<(From Left) Hyun-Bin Oh, Takida Yuhta, Uesaka Toshimitsu, Tae-Hyun Oh, Mitsufuji Yuki>
When people watch a scene in the film Jurassic Park where a giant dinosaur walks toward them, they naturally imagine a heavy, rumbling sound, as if the ground were shaking. This is because humans predict sound by considering not only the shape of an object, but also physical properties such as its size, weight, and speed of movement. However, existing video-to-audio generation AI mainly generates sound based on the category of objects or scene information in the video, and has not sufficiently reflected physical properties that vary depending on weight or speed.
KAIST (President Kwang Hyung Lee) announced on the 26th of May that a collaborative research team involving Professor Tae-Hyun Oh of the School of Computing, KAIST, together with joint researchers from POSTECH (President Sung Keun Kim) and Sony AI, has developed "PAVAS (Physics-Aware Video-to-Audio Synthesis)," an artificial intelligence (AI) technology that understands the physical situation in a video and generates more realistic sound.

The key feature of this technology is that it is designed so that AI can infer invisible physical information such as the mass and velocity of objects in a video on its own. Ordinary videos do not provide exact numerical values for an object's weight or speed, but the research team enabled AI to estimate them by analyzing the surrounding environment and movement context, and to reflect the results in the sound generation process.
In other words, the AI was designed to go beyond simply recognizing "what is visible" and to understand the physical cause of "why this sound should occur."
As a result of technical validation, the research team's AI generated sounds very similar to real-world environments in scenes involving physical interactions such as collisions or impacts between objects. In particular, it produced more realistic audio in which loudness and tone naturally changed when the mass and velocity of objects varied.
Recently, generative AI technologies that simultaneously generate video and audio have been advancing rapidly. Representative examples include Google's "Veo 3" and ByteDance's "Seedance 2.0." However, in actual film, advertising, and game production sites, there is far greater demand for post-production work that adds sound effects suited to existing video scenes or supplements audio than for generating entirely new videos.
While existing commercial AI models have focused on generating video and audio together, PAVAS is differentiated by its ability to analyze the movement and collision characteristics of objects in a video and generate realistic sound effects that precisely match the scene.

The research team explained that this technology presents new possibilities in the field of "Physical AI," or physically consistent generative AI. Physically consistent generative AI refers to AI that goes beyond simply producing plausible results and understands the laws of physics and causal relationships in the real world.

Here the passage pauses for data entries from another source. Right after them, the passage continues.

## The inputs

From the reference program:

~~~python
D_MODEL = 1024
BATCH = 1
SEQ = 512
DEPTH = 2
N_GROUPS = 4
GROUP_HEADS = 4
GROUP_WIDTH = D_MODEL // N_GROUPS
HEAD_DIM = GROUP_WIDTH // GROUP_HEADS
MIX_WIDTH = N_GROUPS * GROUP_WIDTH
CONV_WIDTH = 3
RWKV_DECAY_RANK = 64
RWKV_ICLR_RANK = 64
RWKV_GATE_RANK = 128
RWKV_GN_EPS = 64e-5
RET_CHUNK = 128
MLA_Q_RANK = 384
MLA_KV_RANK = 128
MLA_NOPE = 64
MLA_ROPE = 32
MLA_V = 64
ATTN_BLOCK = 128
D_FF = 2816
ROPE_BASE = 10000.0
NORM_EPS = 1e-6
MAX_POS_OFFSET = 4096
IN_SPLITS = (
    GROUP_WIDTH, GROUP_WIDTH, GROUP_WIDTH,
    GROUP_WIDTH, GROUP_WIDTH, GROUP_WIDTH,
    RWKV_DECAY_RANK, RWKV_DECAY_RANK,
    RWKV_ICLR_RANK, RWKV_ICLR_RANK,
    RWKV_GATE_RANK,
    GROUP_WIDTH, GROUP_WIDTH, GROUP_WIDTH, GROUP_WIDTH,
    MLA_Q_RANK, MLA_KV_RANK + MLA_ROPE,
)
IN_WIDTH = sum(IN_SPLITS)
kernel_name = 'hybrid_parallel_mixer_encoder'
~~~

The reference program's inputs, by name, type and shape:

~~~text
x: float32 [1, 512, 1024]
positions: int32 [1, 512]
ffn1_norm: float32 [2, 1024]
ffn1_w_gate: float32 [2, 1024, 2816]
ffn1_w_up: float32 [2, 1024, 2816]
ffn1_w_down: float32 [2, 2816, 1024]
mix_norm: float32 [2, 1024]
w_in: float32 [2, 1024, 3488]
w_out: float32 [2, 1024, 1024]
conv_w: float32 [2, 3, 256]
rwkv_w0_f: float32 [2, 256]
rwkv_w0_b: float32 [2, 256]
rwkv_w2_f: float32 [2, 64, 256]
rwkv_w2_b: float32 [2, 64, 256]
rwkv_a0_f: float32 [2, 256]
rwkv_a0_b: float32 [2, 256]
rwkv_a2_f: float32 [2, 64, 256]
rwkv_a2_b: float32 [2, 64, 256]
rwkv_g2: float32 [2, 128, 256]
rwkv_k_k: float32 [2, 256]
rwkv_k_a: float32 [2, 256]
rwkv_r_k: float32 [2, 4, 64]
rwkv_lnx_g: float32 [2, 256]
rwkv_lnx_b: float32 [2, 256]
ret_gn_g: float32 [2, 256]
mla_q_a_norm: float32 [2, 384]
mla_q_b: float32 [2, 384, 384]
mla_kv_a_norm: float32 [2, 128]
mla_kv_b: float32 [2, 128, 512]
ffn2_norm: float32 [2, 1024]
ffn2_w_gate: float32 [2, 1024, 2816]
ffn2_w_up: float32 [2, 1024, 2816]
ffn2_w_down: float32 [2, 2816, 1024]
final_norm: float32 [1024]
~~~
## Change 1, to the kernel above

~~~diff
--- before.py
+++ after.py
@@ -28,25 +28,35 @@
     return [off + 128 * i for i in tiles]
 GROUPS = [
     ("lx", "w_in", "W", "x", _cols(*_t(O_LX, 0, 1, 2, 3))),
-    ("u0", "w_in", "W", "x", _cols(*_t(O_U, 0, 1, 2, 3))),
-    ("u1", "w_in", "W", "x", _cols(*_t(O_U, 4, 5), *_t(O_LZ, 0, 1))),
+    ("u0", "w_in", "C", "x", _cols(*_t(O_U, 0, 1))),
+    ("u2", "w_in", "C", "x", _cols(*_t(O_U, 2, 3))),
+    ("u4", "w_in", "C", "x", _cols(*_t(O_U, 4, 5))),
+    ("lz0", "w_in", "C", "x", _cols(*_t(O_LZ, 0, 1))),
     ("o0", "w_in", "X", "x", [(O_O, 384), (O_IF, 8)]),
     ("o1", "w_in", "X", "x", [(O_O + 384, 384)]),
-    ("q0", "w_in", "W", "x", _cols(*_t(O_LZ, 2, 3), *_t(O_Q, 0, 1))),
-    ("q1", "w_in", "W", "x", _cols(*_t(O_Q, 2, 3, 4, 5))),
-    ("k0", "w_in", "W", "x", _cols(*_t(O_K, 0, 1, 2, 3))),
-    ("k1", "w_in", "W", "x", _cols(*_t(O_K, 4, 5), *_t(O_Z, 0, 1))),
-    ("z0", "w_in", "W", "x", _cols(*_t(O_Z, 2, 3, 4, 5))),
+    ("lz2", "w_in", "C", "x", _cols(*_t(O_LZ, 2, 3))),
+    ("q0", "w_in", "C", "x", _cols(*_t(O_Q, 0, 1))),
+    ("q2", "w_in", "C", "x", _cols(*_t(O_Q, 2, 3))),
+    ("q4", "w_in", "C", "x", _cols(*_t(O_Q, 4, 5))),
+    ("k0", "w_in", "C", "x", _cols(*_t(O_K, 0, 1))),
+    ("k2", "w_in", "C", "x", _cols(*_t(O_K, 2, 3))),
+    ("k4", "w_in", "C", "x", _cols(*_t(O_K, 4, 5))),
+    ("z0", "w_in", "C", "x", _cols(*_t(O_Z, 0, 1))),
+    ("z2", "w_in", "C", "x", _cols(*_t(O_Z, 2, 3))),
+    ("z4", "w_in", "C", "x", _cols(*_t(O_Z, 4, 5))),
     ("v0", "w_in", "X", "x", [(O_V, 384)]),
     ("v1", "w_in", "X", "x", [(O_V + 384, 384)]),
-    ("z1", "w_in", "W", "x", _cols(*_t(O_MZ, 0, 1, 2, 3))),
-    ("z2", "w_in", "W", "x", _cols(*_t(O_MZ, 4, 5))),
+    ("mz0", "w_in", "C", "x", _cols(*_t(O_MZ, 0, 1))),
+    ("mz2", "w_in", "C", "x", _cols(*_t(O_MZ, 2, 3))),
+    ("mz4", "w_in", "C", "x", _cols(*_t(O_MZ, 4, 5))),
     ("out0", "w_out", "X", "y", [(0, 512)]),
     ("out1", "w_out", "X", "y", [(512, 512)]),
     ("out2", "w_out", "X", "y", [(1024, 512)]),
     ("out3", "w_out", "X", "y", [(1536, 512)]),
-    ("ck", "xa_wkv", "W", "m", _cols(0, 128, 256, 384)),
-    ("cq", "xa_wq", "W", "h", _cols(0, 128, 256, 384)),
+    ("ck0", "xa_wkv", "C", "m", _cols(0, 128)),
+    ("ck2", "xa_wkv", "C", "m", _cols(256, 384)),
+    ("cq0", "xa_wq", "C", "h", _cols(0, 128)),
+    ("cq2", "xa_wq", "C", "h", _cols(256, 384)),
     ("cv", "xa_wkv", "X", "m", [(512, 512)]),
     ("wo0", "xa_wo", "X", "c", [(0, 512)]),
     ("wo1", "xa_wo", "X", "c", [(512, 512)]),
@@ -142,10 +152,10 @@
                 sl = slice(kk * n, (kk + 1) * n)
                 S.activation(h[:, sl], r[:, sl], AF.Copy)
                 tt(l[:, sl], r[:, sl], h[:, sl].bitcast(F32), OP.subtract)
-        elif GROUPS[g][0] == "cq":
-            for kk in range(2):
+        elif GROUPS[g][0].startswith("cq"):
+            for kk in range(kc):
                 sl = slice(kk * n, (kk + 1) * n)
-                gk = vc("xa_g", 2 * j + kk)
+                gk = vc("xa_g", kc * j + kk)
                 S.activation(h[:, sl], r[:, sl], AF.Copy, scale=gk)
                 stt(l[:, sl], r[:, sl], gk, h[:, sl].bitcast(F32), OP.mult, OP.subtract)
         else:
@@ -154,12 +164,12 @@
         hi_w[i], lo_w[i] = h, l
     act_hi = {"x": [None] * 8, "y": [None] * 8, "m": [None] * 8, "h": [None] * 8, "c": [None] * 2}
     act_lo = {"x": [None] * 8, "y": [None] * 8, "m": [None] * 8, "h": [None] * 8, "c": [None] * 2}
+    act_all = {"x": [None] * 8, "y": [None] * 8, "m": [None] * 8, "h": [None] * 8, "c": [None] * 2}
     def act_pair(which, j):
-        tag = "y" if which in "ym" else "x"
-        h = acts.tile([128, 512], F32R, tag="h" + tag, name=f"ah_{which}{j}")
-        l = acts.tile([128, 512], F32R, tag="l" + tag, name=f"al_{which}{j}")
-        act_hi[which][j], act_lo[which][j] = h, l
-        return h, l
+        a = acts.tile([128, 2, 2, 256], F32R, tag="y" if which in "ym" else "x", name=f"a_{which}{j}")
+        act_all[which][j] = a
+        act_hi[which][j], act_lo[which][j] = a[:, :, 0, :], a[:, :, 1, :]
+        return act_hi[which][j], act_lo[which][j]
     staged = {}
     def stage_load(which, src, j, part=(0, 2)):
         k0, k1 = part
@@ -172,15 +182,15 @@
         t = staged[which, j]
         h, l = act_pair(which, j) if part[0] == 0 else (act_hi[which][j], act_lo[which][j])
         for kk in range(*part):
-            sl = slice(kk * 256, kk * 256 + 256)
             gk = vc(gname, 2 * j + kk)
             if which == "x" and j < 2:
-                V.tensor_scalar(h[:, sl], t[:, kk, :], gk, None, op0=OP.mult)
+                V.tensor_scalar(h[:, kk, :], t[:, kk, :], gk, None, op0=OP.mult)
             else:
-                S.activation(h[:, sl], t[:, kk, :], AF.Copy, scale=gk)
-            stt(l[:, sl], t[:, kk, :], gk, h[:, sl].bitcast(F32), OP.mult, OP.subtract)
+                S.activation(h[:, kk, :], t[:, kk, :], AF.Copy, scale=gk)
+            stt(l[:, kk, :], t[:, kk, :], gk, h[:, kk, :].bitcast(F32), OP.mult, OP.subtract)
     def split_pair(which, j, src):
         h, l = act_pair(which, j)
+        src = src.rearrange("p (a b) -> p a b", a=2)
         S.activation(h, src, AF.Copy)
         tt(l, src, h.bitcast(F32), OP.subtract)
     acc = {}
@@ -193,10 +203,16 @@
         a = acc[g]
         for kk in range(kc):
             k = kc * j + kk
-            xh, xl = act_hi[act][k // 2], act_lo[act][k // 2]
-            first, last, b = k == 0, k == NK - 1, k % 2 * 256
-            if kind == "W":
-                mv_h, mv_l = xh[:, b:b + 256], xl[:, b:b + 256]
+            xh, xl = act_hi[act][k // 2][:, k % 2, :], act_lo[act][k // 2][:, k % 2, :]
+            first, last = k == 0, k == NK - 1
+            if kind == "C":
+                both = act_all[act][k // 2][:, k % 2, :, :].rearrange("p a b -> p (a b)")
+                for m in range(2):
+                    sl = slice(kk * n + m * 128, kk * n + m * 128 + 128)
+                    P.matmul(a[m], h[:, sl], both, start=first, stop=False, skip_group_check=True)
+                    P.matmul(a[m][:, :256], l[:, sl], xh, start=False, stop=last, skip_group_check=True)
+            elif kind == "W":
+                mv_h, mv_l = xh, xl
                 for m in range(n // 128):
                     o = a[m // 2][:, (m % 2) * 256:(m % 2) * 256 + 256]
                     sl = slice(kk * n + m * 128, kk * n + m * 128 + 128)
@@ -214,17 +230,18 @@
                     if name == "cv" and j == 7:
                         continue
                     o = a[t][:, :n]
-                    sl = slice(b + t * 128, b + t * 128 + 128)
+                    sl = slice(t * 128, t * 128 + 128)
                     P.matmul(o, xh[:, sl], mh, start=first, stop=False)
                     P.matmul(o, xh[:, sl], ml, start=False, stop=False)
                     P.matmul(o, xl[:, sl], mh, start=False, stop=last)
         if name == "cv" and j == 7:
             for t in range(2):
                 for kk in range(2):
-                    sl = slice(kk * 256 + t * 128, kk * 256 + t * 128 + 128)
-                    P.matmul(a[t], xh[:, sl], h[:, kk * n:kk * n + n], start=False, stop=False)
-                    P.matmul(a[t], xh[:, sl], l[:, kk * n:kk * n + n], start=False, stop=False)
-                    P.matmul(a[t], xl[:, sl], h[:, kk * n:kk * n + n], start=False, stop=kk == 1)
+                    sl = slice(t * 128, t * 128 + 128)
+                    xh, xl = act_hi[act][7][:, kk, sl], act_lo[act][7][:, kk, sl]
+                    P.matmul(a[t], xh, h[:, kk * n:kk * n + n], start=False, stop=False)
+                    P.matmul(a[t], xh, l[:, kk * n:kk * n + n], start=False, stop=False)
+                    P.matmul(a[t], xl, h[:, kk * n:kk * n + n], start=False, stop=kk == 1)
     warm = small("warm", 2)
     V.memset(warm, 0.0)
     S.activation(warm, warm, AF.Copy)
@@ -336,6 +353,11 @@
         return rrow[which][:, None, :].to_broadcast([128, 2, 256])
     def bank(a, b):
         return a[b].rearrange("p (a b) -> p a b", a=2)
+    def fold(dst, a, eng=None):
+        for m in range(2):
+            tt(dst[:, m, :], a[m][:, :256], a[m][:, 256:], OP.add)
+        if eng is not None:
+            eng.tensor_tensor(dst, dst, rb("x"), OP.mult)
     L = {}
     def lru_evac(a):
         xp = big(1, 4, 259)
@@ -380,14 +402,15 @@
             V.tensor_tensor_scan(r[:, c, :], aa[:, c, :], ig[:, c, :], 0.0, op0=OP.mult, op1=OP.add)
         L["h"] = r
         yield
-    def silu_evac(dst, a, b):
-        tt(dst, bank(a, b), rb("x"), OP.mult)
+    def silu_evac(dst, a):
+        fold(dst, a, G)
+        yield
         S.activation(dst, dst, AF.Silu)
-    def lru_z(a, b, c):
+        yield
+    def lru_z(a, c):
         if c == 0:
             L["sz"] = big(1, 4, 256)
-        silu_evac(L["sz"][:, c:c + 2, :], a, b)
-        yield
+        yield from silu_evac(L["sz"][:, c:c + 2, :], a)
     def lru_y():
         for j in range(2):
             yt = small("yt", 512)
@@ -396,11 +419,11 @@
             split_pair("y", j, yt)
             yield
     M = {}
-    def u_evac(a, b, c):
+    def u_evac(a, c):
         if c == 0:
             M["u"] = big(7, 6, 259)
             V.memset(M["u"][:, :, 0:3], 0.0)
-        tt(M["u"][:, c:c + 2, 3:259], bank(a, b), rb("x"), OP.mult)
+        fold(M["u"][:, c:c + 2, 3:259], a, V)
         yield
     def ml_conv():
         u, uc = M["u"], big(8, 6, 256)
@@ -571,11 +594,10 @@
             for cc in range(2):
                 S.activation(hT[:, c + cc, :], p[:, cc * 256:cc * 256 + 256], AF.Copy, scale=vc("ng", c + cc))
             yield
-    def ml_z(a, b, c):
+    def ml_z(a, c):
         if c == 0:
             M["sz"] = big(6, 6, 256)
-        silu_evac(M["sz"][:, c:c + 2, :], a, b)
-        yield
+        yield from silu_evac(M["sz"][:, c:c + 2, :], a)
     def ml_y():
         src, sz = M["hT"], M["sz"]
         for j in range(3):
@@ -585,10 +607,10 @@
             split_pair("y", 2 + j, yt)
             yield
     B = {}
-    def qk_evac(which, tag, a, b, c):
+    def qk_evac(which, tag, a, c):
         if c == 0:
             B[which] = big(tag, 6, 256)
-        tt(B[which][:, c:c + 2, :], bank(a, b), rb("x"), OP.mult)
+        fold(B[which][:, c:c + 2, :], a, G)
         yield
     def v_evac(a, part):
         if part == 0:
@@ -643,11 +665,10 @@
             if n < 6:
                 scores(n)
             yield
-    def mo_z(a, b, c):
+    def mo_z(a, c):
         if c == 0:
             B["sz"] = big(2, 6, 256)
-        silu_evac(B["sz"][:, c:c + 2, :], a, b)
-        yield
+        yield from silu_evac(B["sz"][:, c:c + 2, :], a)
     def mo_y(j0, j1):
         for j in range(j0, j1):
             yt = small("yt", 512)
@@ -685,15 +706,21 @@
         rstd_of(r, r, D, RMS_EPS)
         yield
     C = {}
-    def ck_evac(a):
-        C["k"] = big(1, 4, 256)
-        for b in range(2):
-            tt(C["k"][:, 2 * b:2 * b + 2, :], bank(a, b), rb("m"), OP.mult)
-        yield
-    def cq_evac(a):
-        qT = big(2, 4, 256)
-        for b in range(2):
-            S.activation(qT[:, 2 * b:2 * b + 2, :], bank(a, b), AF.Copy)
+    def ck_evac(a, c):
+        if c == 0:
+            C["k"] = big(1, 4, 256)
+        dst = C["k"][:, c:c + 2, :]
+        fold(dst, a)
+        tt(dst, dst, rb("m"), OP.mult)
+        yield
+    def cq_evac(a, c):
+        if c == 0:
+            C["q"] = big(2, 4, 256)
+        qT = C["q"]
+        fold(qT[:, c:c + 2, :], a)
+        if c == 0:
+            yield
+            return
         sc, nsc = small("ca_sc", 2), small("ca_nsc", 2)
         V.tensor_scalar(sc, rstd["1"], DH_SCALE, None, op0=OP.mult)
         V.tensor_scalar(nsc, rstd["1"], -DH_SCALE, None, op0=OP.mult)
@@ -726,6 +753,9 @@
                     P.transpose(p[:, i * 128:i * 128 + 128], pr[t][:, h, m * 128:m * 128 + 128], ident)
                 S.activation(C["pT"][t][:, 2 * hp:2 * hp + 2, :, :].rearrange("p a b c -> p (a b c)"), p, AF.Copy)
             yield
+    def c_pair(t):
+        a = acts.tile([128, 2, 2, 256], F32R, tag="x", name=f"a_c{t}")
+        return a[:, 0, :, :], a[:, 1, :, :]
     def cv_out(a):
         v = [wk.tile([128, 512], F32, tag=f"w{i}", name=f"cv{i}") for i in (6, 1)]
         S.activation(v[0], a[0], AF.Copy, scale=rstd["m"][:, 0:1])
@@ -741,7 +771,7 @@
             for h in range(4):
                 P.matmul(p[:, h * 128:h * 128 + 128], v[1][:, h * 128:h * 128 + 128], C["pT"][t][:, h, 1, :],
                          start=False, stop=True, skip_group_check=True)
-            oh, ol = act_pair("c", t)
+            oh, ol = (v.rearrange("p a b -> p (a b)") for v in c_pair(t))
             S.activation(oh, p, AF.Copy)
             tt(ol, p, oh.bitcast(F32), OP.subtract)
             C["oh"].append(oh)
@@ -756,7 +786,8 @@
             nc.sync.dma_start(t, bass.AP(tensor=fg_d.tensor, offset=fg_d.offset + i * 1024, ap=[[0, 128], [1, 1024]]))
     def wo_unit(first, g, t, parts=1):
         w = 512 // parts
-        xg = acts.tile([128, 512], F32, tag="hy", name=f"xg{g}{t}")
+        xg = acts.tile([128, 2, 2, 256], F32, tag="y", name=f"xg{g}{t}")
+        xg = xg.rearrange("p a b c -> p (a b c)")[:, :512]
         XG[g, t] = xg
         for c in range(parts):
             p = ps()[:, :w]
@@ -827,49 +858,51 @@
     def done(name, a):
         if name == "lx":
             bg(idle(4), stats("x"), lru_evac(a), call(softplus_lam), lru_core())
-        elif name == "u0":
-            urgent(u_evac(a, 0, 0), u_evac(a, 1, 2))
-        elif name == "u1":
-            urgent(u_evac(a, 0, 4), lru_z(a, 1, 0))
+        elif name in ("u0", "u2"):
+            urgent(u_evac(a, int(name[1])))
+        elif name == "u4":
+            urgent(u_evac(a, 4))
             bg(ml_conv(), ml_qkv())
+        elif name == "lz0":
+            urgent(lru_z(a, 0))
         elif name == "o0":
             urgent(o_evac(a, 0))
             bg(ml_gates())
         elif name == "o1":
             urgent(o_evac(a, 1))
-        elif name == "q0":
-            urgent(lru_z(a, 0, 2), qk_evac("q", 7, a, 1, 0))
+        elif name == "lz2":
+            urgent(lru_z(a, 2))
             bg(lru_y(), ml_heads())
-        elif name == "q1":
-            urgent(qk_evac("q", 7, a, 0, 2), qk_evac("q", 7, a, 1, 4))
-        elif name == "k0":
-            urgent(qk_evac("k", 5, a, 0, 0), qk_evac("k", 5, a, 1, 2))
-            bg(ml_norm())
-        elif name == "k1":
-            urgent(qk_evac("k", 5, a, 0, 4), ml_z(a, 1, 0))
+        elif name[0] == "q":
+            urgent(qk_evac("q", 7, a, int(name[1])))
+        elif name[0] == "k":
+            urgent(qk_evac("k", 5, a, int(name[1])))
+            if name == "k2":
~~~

In the future, this technology is expected to provide more immersive user experiences in a wide range of fields, including the automation of content sound production, augmented reality (AR) and virtual reality (VR) content, the metaverse, and robotics simulation.
Professor Tae-Hyun Oh stated, "While existing generative AI has developed by increasing the scale of data and models, this research is meaningful in that it was designed so that AI directly understands physical quantities and causal relationships," adding, "In the future, it can be expanded into a core foundational technology for next-generation multimodal AI that simultaneously understands and processes diverse types of information, including text, video, and speech."
This study was led by POSTECH integrated M.S.-Ph.D. student Hyun-Bin Oh as the first author, with KAIST Professor Tae-Hyun Oh and Sony AI researchers Yuhta Takida, Toshimitsu Uesaka, and Yuki Mitsufuji participating as co-authors. This research was selected as an Oral presentation paper at CVPR 2026 (Computer Vision and Pattern Recognition 2026), the world's most prestigious academic conference in the field of computer vision (image-based artificial intelligence technology), where only the top 0.88% of all papers are selected for oral presentation, recognizing the excellence of the work. The presentation is scheduled to take place on June 6.
※ Paper title: "PAVAS: Physics-Aware Video-to-Audio Synthesis," DOI: https://arxiv.org/abs/2512.08282
This research was supported by the Mid-Career Research Program under the Basic Research Program of the Ministry of Science and ICT, the Pioneer Research Program for Future Converging Technology of the Ministry of Science, ICT and Future Planning, the AGI Program of the Ministry of Science and ICT, and the KAIST InnoCORE Program.